Based on my reading of EqualLogic's documentation (which is sorely lacking for those of us who use Linux), I didn't expect multipath load balancing to work, since a single session can only use one channel on the array end at a time. Thus, for example, if you used the Linux bonding driver to create a trunk of two NICs, you could still only connect to one of the gig interfaces on the array end, so no performance gain. The dm-multipath method uses multiple iSCSI login sessions however, and balances between them, so you really do get a significant improvement in performance along with quicker failover vs. the Linux bonding method. In ideal conditions, I've seen reads and writes at 200MB/second.

Got an additional tip for squeezing performance out of an EqualLogic? Share it in comments! Those of us who use Linux with EqualLogic have to support each other, because again, their Linux-related documentation is largely non-existent.

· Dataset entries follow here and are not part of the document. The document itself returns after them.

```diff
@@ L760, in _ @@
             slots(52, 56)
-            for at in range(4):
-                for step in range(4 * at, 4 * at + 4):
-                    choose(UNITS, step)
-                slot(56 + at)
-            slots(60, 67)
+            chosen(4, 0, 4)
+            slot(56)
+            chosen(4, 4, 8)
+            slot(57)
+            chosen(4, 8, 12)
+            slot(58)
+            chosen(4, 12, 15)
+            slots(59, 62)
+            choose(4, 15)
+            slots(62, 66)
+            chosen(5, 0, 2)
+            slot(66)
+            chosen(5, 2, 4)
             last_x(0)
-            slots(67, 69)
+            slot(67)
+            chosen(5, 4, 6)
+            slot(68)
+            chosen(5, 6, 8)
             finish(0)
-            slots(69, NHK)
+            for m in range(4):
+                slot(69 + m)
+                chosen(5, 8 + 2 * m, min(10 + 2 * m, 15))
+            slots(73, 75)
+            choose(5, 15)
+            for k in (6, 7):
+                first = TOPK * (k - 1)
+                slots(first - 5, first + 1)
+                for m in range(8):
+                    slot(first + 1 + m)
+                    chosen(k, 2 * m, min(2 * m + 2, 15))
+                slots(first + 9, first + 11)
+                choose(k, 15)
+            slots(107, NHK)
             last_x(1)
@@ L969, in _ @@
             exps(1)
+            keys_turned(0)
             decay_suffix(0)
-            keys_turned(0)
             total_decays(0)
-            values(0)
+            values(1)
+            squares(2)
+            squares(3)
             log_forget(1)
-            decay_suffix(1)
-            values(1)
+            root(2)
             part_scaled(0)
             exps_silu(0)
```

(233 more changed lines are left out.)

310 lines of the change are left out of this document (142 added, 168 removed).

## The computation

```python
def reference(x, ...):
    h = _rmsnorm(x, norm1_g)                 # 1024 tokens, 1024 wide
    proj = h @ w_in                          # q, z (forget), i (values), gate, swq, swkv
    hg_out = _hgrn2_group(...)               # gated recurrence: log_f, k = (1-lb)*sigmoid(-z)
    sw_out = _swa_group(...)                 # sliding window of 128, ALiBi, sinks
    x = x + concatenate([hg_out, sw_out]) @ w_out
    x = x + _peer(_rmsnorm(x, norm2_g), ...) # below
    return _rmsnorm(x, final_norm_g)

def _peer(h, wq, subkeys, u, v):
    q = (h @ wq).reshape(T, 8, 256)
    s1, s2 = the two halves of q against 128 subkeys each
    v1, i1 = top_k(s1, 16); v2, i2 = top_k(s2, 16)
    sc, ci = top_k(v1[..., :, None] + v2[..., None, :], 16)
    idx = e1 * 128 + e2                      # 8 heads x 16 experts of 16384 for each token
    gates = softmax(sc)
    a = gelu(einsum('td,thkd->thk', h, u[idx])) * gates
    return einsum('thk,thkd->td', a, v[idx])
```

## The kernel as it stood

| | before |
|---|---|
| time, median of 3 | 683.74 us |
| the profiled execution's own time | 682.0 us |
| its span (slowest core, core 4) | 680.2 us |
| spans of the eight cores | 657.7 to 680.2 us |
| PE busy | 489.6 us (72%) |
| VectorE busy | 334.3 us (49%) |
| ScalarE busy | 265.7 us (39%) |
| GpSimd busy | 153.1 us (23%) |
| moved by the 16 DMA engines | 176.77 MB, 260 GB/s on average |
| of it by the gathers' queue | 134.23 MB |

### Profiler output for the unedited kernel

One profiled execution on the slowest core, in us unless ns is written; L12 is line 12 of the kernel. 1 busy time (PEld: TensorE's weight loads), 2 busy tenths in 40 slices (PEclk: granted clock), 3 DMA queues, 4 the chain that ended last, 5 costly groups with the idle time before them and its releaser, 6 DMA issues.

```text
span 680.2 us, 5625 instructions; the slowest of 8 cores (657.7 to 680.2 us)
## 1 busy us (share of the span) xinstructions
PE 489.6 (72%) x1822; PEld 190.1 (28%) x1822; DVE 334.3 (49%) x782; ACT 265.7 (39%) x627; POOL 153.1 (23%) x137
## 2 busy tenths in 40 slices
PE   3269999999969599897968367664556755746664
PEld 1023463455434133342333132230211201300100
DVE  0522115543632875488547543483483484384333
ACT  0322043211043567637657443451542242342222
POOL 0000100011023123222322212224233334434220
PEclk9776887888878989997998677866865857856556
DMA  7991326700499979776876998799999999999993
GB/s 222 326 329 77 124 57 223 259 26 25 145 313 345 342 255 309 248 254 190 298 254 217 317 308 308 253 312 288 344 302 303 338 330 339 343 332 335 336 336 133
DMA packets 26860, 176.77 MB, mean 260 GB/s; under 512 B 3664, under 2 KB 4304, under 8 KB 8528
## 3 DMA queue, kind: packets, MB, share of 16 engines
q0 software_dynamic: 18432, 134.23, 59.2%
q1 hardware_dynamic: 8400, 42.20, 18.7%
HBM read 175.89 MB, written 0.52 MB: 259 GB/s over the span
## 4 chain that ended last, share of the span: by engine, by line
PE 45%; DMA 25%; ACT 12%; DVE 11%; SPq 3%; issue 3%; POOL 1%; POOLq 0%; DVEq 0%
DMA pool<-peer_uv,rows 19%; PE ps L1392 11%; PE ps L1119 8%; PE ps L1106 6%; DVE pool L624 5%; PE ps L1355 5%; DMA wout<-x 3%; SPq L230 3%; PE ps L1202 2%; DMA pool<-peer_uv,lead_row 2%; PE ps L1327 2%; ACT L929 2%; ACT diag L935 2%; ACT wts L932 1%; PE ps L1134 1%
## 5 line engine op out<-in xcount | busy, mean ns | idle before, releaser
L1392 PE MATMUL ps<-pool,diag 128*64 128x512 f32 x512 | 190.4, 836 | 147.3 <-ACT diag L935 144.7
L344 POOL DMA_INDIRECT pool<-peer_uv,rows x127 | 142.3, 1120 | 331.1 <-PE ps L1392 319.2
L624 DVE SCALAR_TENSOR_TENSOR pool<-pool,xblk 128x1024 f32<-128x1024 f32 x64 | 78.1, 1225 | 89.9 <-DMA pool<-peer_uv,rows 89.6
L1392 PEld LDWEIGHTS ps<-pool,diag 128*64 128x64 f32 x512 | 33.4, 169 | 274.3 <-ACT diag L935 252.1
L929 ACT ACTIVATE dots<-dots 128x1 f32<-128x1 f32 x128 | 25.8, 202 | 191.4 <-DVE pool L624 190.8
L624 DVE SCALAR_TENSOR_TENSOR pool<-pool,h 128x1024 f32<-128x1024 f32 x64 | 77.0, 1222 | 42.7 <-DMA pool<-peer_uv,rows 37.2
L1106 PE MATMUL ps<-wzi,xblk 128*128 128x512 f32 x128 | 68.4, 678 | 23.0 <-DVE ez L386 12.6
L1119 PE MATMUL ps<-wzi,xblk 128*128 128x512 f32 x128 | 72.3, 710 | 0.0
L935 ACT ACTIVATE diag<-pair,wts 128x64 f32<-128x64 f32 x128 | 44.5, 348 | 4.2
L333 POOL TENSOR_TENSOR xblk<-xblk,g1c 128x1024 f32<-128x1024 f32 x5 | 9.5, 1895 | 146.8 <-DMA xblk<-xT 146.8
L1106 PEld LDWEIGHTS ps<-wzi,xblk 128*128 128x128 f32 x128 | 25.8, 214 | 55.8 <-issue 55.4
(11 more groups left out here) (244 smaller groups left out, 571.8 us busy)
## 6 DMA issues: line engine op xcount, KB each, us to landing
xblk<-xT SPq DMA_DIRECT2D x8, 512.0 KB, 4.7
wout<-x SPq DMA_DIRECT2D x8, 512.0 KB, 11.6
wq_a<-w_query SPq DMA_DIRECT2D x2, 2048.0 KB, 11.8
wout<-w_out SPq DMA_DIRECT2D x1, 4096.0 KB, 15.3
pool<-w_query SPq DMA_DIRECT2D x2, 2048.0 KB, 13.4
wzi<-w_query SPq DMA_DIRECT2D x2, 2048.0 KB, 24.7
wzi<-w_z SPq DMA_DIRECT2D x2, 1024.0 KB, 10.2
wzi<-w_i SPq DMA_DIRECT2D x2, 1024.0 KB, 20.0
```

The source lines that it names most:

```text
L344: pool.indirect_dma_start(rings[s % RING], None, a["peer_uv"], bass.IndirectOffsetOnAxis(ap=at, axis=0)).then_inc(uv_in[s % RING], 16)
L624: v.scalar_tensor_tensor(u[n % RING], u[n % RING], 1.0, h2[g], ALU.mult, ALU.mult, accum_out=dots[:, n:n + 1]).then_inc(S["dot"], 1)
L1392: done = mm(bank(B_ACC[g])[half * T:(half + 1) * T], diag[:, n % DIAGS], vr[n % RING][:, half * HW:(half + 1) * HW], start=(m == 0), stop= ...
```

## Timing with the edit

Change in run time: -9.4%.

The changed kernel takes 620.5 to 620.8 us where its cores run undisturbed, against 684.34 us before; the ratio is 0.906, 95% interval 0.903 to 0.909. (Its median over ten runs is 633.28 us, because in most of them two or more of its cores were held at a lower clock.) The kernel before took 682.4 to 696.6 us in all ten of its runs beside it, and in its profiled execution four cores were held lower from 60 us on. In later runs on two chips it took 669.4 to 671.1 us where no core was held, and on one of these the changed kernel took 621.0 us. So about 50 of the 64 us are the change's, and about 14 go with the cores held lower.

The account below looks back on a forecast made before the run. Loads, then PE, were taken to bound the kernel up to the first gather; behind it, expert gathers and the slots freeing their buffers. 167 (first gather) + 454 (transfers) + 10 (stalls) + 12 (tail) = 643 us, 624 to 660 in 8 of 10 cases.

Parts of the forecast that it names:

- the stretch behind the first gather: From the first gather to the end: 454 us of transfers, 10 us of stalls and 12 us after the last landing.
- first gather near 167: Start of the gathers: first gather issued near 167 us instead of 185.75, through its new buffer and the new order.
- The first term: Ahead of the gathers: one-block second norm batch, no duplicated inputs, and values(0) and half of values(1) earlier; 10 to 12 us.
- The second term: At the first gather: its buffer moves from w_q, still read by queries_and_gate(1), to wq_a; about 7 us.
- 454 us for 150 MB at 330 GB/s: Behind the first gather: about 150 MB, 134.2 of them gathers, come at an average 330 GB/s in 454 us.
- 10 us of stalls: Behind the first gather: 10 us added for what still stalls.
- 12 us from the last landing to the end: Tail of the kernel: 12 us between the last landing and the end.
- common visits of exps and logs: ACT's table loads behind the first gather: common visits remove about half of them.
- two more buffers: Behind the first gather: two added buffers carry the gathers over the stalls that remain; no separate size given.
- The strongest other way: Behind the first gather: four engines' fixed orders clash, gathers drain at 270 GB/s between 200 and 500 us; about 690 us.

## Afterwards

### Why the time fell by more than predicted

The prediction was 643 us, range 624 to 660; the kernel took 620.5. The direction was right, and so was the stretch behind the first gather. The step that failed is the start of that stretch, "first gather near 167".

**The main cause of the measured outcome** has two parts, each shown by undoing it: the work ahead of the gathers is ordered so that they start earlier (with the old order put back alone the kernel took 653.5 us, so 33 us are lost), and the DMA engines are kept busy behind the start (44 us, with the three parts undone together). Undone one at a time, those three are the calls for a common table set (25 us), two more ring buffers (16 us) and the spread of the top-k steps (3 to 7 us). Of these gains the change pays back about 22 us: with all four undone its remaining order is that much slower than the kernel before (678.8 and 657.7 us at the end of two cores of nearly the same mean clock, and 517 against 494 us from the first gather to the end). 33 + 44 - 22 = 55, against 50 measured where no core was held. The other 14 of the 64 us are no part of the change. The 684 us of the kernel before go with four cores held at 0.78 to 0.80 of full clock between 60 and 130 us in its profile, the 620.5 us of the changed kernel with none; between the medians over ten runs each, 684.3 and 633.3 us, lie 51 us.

Update (20080419): Run Away! Run Away!

We just acquired 15 Sun X4150 servers for our datacenter and tried to deploy them as described above. So far it has been an unmitigated disaster, with well over half the servers having crashed at least once while attempting to run a production VM load. We've never seen crashes like this on our Dell gear. Near as I can tell the key components that the Sun's have different from the Dell 1950's we've been using are the RAID controller and the e1000 NICs. The Dell's have e1000s as well, but only two of the four (the oher two are Broadcom). Right now the best theory is that there is a problem somewhere in the interaction between the e1000 driver, open iscsi, and dm-multipath which causes the kernel to panic so bad that it winks out with no warning, no logs, no core. It's as though someone walked up to the box and hit the reset button. Anyway we've had to retreat to the old Linux bonding path failover method until we get the problem figured out, and will likely delay moving any servers into a dm-multipath configuration until we have a root cause nailed down.

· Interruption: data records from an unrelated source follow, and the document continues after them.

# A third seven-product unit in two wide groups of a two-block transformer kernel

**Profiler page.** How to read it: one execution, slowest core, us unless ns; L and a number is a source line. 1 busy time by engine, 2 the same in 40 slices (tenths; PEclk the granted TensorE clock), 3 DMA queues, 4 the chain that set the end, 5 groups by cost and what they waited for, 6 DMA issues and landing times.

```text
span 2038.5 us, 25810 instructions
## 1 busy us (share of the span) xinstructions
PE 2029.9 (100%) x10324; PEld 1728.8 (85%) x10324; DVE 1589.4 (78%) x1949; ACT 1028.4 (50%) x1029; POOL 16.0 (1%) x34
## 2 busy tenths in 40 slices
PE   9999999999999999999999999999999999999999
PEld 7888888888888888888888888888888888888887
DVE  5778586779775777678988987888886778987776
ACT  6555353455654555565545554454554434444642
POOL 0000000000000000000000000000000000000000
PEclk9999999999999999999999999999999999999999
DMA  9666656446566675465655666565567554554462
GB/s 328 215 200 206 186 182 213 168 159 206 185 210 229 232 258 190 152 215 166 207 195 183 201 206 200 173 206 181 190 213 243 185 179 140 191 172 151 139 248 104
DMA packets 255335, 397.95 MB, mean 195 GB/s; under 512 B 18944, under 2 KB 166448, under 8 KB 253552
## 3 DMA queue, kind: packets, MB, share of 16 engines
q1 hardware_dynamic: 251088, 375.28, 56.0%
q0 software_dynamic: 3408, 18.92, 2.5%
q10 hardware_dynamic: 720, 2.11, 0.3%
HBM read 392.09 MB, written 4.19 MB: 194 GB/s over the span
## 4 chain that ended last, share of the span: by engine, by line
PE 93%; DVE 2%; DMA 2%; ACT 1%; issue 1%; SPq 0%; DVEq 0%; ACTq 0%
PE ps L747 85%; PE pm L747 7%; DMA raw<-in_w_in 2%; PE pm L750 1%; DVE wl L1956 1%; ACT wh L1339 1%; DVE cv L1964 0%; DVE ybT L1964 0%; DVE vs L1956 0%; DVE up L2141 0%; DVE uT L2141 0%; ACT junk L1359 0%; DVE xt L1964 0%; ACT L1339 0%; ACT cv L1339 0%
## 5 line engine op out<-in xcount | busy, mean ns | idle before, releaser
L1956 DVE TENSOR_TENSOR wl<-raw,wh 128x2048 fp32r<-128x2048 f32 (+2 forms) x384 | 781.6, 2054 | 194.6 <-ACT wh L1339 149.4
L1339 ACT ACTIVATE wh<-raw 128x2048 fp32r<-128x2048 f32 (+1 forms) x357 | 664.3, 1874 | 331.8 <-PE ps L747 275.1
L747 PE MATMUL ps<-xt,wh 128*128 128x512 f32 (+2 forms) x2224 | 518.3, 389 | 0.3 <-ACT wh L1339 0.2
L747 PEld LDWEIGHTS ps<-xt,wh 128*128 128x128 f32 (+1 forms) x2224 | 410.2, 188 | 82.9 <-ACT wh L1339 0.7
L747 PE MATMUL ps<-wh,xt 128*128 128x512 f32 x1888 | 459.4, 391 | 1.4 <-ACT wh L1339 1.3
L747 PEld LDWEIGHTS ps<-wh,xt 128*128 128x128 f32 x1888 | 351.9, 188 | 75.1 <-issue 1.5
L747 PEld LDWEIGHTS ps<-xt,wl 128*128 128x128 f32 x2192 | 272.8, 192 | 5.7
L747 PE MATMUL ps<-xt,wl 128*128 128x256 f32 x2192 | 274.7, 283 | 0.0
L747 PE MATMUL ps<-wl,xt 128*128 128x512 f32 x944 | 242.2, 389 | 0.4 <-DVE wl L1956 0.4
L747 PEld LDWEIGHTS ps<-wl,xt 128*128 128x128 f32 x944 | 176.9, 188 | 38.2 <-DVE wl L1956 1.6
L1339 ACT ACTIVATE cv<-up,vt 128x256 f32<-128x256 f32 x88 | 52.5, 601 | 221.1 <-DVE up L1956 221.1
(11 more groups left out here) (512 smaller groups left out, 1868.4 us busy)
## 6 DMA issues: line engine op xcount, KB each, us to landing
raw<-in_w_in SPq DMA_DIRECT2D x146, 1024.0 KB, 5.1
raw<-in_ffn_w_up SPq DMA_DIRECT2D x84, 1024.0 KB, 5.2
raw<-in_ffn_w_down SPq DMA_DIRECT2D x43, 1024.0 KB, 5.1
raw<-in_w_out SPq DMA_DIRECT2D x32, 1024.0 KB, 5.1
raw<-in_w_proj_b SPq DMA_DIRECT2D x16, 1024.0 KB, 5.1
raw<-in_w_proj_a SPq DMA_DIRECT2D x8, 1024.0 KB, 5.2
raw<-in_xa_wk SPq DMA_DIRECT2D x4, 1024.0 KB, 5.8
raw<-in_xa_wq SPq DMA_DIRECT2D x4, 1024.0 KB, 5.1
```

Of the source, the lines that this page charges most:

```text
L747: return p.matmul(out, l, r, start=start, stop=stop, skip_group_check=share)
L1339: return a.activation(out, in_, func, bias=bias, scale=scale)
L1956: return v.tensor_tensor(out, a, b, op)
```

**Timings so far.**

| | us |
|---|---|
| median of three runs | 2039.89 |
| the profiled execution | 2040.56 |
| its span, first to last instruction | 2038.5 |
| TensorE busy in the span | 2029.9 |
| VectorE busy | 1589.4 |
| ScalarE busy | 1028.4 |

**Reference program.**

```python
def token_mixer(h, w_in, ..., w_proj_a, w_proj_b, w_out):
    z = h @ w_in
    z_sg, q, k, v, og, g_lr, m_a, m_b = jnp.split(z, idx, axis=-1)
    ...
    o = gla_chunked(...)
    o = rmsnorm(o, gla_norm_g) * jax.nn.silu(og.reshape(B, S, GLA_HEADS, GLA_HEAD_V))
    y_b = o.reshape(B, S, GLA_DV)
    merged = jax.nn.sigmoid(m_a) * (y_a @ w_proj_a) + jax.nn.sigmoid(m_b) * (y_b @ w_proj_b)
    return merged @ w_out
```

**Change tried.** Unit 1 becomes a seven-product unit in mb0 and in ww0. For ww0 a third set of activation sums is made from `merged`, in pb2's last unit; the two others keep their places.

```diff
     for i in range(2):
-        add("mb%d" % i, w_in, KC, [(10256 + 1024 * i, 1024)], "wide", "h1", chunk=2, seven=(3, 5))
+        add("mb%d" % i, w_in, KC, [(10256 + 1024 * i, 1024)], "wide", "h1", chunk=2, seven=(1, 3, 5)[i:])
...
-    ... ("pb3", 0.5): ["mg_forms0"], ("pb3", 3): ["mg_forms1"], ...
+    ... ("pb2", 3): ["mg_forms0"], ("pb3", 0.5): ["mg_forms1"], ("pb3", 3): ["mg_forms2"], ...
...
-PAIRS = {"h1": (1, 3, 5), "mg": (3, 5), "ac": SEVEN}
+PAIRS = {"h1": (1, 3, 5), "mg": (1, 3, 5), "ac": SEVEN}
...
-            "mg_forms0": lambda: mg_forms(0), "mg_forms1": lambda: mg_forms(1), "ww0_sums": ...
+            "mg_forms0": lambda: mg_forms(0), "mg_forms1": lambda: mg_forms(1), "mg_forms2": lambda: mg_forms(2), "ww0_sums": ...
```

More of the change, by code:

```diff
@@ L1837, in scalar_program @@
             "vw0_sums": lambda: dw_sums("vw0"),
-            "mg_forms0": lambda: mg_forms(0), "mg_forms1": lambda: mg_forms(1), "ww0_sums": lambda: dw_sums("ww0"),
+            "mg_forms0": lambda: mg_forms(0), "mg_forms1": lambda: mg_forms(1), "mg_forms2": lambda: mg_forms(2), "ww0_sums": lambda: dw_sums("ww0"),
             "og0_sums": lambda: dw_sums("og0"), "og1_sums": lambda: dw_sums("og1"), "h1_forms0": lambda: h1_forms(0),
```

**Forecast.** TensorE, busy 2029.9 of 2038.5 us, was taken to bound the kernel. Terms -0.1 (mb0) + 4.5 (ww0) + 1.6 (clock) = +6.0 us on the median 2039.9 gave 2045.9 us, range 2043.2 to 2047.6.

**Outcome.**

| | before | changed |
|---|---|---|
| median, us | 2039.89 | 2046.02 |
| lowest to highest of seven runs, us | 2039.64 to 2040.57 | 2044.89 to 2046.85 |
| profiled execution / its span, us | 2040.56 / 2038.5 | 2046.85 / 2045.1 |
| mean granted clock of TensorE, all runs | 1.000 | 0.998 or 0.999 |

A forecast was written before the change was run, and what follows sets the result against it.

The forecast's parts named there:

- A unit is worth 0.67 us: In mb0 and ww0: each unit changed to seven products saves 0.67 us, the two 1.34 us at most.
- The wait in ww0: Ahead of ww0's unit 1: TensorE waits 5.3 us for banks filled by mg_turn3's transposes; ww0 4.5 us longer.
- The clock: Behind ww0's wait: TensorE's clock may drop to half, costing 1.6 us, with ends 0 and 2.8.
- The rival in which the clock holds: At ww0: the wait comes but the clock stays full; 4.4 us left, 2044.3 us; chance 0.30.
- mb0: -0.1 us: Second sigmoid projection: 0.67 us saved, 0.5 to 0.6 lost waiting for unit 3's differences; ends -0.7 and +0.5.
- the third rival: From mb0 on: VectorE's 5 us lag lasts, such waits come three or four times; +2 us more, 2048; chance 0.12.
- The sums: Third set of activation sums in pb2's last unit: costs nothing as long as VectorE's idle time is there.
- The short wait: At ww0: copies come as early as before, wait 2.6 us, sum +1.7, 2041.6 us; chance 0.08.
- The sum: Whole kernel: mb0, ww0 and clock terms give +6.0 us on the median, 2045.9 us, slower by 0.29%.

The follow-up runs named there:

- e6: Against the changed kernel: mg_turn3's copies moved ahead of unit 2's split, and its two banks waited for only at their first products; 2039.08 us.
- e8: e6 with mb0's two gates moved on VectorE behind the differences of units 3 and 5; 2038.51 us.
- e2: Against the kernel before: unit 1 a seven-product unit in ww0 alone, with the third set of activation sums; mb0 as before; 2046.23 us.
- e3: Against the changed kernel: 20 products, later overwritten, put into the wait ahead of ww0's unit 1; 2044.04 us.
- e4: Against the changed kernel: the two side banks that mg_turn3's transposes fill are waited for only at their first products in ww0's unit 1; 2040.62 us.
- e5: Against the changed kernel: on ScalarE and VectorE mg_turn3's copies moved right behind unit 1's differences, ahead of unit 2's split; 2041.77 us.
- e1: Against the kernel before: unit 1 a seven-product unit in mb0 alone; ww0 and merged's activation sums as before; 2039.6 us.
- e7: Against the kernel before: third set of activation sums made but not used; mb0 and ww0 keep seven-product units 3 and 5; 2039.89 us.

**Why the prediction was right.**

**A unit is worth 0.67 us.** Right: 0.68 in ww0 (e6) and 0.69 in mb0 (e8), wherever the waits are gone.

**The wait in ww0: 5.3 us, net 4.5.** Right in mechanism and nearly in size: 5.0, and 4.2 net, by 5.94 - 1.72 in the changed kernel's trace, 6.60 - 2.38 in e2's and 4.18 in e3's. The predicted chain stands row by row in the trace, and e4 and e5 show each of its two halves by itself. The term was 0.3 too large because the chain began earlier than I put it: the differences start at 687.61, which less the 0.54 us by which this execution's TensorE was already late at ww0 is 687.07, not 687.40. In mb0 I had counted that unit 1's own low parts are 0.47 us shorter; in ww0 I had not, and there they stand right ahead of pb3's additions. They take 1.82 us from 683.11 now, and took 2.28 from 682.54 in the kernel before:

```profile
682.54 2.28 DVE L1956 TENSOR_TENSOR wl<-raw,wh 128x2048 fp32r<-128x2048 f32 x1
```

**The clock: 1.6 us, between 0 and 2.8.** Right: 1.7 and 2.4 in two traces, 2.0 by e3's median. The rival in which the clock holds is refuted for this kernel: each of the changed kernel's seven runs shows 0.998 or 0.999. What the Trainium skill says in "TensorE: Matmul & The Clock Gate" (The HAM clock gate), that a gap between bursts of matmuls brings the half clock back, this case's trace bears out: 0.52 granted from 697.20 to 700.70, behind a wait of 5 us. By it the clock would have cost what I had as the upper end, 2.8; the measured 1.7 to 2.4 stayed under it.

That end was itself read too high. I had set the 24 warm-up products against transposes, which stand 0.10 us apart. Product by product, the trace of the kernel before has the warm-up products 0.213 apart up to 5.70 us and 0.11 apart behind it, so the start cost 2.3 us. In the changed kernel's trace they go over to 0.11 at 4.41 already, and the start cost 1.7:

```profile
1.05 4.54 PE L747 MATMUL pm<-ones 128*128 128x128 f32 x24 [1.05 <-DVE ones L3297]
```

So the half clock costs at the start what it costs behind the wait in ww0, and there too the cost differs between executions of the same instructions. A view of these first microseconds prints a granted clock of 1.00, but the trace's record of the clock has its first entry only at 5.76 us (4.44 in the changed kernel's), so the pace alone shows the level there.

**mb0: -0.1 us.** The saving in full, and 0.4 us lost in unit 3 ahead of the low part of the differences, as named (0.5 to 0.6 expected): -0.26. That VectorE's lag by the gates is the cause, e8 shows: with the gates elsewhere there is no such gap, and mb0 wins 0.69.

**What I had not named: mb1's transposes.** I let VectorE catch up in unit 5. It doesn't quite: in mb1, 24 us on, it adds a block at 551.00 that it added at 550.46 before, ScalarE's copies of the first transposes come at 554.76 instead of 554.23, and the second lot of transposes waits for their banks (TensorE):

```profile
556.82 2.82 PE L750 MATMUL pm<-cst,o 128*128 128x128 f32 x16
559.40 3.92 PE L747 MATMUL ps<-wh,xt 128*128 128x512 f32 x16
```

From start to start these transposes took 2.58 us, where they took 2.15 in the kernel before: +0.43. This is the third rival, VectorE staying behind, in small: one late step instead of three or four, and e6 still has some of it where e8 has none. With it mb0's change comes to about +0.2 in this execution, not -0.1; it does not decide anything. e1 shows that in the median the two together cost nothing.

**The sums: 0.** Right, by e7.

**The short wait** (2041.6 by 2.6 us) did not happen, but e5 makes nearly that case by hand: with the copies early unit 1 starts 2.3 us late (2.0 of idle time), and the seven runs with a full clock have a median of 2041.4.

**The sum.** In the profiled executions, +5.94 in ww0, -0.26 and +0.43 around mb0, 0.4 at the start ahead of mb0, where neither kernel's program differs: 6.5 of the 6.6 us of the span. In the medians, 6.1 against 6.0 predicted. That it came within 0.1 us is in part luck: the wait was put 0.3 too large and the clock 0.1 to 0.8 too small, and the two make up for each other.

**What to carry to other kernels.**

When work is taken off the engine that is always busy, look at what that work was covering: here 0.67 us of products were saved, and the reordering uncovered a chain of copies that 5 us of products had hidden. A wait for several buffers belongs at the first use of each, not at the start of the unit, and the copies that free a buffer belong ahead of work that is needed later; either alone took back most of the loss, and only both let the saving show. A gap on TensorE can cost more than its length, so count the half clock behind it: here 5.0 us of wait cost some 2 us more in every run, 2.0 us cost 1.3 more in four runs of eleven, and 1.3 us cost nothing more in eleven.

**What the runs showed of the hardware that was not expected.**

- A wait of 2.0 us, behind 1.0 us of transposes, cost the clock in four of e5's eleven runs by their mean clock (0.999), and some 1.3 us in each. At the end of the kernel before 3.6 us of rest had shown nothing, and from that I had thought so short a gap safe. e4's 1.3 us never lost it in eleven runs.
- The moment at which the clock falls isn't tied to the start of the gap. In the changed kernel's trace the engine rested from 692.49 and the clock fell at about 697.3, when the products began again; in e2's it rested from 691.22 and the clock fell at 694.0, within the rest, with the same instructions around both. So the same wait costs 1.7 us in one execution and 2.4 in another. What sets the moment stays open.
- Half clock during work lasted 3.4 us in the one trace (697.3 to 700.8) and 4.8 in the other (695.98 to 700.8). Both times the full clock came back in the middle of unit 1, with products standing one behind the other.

Further Update: It's been an interesting few weeks. 1U servers can be a lot like Formula 1 cars, I guess; if you don't drive them hard enough the tires cool down and you crash. The apps we were running were highly I/O intensive, heating up the RAID card and the NIC in the server, but not CPU intensive, and since the CPU temperature controls the speed of the chassis fans, it seems that we were overheating our PCI cards while the CPUs stayed nice and cool. Knowing this we've developed some workarounds to keep things cooler, so my guess is we could re-impliment multipath as described above and wouldn't see much problem.

On the other hand, we've also learned that EqualLogic iSCSI arrays have a maximum number of connections in the ~500 range, and we were in danger of running out of available connections. Since each LUN presented by an iSCSI array takes a session, and multipath requires two sessions, that means a server with 5 LUNs exposed over multipath will take up 10 connections. We'll keep multipath in reserve as a point solution if we find we need higher I/O for a specific purpose.